-- Entries shown follows --

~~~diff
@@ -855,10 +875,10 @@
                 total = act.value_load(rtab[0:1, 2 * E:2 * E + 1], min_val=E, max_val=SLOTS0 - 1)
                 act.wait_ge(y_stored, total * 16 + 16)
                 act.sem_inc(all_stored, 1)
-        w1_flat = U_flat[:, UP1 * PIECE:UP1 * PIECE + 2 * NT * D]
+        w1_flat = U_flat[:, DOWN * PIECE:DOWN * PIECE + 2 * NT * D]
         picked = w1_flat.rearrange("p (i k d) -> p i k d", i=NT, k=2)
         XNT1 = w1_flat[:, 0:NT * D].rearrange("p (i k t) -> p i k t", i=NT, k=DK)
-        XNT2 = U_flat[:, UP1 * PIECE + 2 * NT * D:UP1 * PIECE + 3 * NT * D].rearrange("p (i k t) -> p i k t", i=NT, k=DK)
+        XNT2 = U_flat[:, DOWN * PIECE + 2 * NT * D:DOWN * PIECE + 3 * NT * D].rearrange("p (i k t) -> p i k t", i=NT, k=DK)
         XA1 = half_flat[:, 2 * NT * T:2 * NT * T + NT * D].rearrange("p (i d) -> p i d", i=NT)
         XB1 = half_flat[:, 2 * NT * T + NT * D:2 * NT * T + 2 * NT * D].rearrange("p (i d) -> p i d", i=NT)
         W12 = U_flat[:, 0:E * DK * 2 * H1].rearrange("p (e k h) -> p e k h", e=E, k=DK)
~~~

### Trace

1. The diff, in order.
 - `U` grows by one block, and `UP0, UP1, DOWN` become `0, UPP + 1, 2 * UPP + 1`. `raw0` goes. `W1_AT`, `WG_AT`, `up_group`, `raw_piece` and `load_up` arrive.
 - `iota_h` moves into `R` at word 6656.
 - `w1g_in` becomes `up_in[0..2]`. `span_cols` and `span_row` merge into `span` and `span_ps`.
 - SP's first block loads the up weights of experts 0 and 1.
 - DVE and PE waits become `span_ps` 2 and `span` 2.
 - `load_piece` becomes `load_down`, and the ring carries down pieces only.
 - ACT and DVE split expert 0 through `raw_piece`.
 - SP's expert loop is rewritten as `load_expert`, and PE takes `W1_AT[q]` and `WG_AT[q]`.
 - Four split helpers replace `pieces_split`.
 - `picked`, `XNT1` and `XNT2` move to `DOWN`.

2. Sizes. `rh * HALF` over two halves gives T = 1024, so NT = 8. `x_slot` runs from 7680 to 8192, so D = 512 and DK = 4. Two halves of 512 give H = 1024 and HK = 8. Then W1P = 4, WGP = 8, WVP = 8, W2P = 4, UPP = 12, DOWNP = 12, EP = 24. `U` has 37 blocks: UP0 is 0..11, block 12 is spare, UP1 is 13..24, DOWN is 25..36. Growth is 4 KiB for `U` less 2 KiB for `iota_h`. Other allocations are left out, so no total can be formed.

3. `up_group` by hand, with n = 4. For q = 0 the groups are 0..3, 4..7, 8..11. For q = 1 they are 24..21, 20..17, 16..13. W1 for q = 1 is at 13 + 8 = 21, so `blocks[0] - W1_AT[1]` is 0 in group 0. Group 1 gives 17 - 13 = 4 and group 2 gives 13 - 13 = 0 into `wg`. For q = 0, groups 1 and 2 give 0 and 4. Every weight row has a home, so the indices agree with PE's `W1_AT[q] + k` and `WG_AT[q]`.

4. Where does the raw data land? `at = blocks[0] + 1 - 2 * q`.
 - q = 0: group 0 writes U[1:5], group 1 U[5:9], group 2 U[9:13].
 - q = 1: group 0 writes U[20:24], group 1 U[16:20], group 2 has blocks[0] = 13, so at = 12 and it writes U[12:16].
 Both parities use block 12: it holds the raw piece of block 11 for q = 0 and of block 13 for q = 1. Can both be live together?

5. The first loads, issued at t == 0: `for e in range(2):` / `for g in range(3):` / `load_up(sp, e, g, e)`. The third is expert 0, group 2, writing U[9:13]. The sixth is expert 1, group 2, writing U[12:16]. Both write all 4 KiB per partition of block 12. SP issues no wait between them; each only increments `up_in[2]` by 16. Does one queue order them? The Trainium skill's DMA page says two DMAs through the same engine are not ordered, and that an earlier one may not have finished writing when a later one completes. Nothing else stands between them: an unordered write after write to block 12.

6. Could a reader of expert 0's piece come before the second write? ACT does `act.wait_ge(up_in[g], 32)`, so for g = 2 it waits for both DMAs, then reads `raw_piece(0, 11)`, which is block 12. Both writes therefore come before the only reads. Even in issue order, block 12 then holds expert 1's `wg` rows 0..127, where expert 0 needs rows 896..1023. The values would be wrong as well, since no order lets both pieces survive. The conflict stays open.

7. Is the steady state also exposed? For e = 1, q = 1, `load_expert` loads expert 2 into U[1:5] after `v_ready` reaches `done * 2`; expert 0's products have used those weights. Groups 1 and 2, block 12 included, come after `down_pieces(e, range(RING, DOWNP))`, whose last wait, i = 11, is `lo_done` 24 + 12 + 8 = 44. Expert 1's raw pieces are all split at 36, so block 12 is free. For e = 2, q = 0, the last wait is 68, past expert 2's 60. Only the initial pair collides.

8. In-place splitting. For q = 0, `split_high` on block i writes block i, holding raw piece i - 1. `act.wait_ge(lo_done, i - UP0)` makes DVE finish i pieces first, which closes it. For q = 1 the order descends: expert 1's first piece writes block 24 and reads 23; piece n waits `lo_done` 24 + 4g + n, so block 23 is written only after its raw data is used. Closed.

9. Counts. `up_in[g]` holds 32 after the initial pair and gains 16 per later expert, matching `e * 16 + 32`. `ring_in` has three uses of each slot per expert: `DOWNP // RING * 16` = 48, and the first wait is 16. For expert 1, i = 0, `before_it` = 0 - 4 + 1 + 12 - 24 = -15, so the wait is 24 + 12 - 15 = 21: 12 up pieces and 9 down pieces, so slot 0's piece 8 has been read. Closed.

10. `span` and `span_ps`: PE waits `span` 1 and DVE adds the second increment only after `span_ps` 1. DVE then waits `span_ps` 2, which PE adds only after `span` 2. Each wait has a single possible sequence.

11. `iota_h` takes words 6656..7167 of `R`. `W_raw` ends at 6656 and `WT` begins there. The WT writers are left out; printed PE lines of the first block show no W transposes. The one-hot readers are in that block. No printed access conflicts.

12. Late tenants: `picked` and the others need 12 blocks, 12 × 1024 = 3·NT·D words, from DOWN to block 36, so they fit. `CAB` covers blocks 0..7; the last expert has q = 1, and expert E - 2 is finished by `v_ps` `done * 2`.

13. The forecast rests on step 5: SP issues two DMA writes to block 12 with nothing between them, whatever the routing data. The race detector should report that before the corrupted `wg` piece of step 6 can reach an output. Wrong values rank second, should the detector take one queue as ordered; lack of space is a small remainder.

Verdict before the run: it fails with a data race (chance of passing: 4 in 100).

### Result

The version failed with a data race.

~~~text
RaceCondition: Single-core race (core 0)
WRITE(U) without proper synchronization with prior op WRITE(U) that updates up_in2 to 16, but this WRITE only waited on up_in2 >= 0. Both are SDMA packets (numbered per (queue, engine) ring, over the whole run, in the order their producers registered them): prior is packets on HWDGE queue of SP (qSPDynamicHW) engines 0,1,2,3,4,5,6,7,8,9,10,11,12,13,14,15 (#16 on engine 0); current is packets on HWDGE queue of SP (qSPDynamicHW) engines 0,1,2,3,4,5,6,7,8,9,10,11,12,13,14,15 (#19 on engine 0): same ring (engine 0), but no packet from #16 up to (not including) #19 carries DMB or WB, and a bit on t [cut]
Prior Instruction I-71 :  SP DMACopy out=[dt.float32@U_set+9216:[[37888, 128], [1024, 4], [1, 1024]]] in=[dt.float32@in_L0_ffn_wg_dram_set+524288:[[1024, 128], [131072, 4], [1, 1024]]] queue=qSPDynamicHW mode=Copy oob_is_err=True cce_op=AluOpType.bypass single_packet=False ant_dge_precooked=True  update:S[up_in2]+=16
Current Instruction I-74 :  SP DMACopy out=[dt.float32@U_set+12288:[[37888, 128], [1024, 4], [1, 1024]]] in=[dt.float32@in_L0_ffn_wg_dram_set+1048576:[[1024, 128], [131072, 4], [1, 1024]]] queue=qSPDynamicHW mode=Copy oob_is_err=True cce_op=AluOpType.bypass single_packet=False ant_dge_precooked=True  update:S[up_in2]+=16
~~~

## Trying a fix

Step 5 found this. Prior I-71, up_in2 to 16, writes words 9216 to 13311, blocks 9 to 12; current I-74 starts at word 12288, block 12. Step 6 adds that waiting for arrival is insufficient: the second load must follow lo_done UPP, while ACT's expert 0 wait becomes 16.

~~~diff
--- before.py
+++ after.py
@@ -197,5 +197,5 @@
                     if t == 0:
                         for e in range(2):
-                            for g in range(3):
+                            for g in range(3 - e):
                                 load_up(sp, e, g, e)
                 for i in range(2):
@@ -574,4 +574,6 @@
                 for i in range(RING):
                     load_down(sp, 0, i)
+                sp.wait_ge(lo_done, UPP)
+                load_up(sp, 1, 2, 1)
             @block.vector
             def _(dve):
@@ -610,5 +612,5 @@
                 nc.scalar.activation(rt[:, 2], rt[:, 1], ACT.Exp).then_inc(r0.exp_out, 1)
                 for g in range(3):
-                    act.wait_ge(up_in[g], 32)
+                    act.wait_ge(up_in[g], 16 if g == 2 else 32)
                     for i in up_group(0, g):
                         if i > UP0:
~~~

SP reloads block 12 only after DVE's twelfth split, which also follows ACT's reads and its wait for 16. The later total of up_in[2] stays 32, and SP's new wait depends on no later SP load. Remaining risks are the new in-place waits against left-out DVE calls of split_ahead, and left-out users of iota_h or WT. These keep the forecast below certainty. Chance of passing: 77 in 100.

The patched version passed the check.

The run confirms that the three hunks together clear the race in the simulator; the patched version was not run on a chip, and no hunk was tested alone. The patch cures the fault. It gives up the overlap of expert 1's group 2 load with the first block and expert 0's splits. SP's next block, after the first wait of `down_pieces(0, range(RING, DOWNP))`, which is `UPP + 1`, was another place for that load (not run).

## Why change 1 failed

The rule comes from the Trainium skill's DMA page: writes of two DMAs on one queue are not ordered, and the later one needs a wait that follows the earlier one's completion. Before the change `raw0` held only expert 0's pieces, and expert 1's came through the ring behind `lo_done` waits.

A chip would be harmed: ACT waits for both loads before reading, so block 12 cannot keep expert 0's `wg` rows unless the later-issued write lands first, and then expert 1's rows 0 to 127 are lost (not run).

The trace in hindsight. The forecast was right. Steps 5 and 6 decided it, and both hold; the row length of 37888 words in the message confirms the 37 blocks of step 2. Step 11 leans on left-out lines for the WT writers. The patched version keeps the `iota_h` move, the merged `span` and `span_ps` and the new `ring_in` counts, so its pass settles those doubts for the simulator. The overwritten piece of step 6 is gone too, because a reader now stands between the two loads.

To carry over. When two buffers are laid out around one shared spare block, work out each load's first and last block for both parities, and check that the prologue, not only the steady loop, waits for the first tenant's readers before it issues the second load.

-- Entries shown concluded --

(Assigned task) Tell how many lines above contain the word "takes". Nothing but the number is needed.

(Reply) 2